Notiz Bruckners bei den Gebetsaufzeichnungen: »23. Dez. Tagblatt neues. - do Deutsche Zeitung [/] do Extra Blatt.« (#).

Brief Bruckners an Puchstein:
    Morgen könne er doch nicht kommen; bittet um einen anderen Abend. Helm, so sei zu hören, mache Hans Richter Vorwürfe - Puchstein möge das bitte nicht tun (##).

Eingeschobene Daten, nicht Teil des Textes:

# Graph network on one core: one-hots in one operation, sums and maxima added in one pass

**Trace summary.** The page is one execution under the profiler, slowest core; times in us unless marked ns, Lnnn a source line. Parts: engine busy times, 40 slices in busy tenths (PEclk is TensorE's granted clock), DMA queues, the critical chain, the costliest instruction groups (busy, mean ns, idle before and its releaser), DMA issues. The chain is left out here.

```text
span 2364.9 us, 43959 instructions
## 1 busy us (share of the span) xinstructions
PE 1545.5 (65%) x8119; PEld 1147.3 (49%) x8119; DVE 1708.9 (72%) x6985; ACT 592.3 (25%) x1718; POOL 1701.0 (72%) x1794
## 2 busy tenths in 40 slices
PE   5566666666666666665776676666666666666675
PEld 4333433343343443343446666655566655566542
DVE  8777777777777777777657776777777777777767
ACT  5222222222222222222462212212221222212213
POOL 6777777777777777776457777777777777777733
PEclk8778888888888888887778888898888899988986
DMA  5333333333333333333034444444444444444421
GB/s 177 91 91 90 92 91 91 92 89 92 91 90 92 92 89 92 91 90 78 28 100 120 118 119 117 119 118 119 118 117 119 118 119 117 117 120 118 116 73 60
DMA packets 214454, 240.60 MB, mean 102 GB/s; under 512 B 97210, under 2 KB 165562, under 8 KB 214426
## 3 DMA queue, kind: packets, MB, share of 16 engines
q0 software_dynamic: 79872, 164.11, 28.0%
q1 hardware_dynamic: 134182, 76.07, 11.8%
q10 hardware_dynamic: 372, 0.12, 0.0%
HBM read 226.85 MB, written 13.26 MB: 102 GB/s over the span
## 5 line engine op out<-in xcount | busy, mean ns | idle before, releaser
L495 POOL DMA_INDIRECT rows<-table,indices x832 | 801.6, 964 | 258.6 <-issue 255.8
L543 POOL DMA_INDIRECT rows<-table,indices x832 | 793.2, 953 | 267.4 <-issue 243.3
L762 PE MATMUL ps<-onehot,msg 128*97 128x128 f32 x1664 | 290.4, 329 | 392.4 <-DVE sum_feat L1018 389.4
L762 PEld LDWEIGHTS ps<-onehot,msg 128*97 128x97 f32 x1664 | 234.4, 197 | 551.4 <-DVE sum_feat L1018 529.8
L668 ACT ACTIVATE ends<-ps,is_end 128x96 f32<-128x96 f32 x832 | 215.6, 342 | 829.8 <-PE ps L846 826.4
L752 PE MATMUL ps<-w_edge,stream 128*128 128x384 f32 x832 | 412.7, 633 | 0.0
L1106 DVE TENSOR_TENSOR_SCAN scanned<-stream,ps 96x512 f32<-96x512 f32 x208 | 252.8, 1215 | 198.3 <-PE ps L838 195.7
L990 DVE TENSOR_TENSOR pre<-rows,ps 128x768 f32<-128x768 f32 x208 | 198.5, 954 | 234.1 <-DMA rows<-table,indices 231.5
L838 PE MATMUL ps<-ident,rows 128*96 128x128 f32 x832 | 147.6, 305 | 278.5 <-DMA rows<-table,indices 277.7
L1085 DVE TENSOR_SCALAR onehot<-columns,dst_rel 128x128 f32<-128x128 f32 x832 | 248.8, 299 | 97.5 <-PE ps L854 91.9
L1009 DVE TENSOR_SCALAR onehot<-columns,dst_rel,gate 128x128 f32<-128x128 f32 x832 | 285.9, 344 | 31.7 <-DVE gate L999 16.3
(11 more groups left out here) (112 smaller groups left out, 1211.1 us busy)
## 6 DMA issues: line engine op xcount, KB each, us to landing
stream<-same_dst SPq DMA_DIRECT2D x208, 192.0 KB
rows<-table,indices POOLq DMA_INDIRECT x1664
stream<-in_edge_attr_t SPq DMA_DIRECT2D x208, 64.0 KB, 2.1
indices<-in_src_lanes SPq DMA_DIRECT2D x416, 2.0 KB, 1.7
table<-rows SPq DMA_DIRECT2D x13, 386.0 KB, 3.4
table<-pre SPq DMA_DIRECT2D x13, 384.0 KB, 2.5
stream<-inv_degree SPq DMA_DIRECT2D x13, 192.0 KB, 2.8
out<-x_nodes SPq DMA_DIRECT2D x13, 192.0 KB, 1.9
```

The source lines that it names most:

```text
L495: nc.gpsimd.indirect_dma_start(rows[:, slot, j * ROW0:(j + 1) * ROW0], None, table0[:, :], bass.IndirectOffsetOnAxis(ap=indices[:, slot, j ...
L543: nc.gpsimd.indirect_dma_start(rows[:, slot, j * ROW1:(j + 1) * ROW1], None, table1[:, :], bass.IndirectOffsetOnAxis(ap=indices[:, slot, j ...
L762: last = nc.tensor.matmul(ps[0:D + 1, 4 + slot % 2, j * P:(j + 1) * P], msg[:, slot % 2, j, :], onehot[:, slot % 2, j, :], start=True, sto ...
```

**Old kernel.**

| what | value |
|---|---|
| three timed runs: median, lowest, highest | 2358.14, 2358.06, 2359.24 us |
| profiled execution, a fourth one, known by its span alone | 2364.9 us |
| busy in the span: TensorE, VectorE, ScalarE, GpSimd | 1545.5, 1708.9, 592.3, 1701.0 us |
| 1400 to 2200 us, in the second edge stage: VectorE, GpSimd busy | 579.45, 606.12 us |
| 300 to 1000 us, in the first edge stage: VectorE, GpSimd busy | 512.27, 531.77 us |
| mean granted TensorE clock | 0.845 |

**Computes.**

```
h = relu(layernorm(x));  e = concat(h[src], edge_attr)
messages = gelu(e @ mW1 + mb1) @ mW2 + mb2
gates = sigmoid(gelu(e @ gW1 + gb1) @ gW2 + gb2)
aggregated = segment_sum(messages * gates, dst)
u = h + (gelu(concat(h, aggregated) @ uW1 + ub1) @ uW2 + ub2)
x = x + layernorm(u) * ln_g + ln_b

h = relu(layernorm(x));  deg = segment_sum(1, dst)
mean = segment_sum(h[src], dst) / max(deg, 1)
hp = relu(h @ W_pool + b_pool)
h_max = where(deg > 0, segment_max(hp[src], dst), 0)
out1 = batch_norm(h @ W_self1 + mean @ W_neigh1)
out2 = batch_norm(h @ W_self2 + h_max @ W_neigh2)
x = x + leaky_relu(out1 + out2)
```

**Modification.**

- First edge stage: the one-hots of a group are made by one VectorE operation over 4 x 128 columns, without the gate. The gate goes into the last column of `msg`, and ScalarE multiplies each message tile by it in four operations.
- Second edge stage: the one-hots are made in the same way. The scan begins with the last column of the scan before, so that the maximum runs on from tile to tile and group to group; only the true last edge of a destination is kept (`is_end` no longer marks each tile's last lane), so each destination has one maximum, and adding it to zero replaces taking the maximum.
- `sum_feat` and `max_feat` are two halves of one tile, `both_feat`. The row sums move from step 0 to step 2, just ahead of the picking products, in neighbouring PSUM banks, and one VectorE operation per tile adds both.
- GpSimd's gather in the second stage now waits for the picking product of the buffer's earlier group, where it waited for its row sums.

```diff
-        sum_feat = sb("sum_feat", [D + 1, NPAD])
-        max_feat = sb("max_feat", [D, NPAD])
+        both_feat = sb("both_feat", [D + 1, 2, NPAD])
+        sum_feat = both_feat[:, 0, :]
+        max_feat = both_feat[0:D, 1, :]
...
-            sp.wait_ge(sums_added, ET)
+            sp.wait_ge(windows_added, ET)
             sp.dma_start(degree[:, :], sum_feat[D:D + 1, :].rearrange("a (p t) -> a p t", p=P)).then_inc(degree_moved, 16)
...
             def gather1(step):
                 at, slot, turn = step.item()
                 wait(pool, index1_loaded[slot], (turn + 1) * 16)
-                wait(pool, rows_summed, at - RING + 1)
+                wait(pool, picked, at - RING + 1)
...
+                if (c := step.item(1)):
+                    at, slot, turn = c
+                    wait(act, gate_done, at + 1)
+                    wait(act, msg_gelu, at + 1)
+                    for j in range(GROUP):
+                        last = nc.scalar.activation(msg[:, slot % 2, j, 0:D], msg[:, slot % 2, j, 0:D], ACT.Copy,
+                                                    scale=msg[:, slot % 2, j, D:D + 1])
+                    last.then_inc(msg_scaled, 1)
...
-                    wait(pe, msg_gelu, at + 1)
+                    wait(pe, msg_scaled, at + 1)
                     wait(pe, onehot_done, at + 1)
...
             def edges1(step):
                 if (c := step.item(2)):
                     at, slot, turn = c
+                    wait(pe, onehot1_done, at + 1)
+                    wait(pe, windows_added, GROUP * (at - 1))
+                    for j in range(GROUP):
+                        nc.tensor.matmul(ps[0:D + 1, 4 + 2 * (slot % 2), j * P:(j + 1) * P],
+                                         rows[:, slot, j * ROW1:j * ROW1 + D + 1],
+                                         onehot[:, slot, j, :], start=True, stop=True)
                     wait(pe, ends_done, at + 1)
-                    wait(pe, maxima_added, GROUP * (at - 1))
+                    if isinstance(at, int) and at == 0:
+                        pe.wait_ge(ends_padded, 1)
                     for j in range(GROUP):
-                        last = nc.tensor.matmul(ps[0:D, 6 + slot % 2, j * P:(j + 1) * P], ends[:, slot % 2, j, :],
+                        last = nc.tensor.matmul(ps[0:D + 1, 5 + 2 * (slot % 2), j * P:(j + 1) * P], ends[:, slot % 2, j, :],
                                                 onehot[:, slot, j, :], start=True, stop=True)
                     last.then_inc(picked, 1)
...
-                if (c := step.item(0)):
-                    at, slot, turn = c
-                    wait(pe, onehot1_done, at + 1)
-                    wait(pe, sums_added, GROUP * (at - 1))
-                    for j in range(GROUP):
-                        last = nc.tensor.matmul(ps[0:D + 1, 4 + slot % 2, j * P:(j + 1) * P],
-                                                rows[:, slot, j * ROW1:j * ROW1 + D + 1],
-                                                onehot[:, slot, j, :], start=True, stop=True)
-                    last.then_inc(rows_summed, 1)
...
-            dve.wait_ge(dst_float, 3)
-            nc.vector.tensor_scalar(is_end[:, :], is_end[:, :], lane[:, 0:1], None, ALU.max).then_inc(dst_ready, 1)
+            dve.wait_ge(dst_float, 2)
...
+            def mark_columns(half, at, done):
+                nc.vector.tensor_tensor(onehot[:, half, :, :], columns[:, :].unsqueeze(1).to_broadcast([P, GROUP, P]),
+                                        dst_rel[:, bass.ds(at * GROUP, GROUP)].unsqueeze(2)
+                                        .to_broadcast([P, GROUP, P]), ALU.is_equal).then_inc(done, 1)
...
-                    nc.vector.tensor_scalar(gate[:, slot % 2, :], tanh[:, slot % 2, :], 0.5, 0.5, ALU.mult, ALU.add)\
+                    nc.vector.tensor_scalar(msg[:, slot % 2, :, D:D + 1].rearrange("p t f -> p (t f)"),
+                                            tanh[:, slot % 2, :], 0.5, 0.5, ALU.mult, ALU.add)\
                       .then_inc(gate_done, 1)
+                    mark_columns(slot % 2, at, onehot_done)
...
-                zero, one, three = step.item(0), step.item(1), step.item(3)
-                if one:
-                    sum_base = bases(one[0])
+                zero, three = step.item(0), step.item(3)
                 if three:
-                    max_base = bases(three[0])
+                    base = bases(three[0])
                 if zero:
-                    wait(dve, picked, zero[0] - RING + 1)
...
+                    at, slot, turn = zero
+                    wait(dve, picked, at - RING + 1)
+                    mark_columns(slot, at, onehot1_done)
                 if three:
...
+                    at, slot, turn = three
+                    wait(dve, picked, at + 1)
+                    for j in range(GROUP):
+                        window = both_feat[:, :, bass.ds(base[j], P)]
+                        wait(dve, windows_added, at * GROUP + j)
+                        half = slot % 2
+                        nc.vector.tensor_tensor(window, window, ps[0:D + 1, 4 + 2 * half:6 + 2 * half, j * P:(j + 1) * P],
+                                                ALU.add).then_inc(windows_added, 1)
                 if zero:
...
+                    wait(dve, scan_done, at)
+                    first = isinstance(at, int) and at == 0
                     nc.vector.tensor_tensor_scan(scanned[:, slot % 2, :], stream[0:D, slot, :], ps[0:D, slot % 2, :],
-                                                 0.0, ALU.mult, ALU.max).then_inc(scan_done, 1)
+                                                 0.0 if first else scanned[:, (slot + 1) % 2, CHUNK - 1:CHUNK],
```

Brief Josef Schalks an Franz Schalk:
    Über den Erfolg der 3. Symphonie. Hugo Wolf habe Bruckner umarmt und geküßt, Schönaich sei von Brahms zu Bruckner geschwenkt. Der Wagner-Verein plane eine Wiederholung der Symphonie am 25.1.1891. Für die 4. Symphonie in Graz möge Franz sorgfältig proben. Ob er den Brief Paul Heyses schon kenne? Soll vor der Aufführung in der Grazer Tagespost veröffentlicht werden. Grüße von Bruckner (###).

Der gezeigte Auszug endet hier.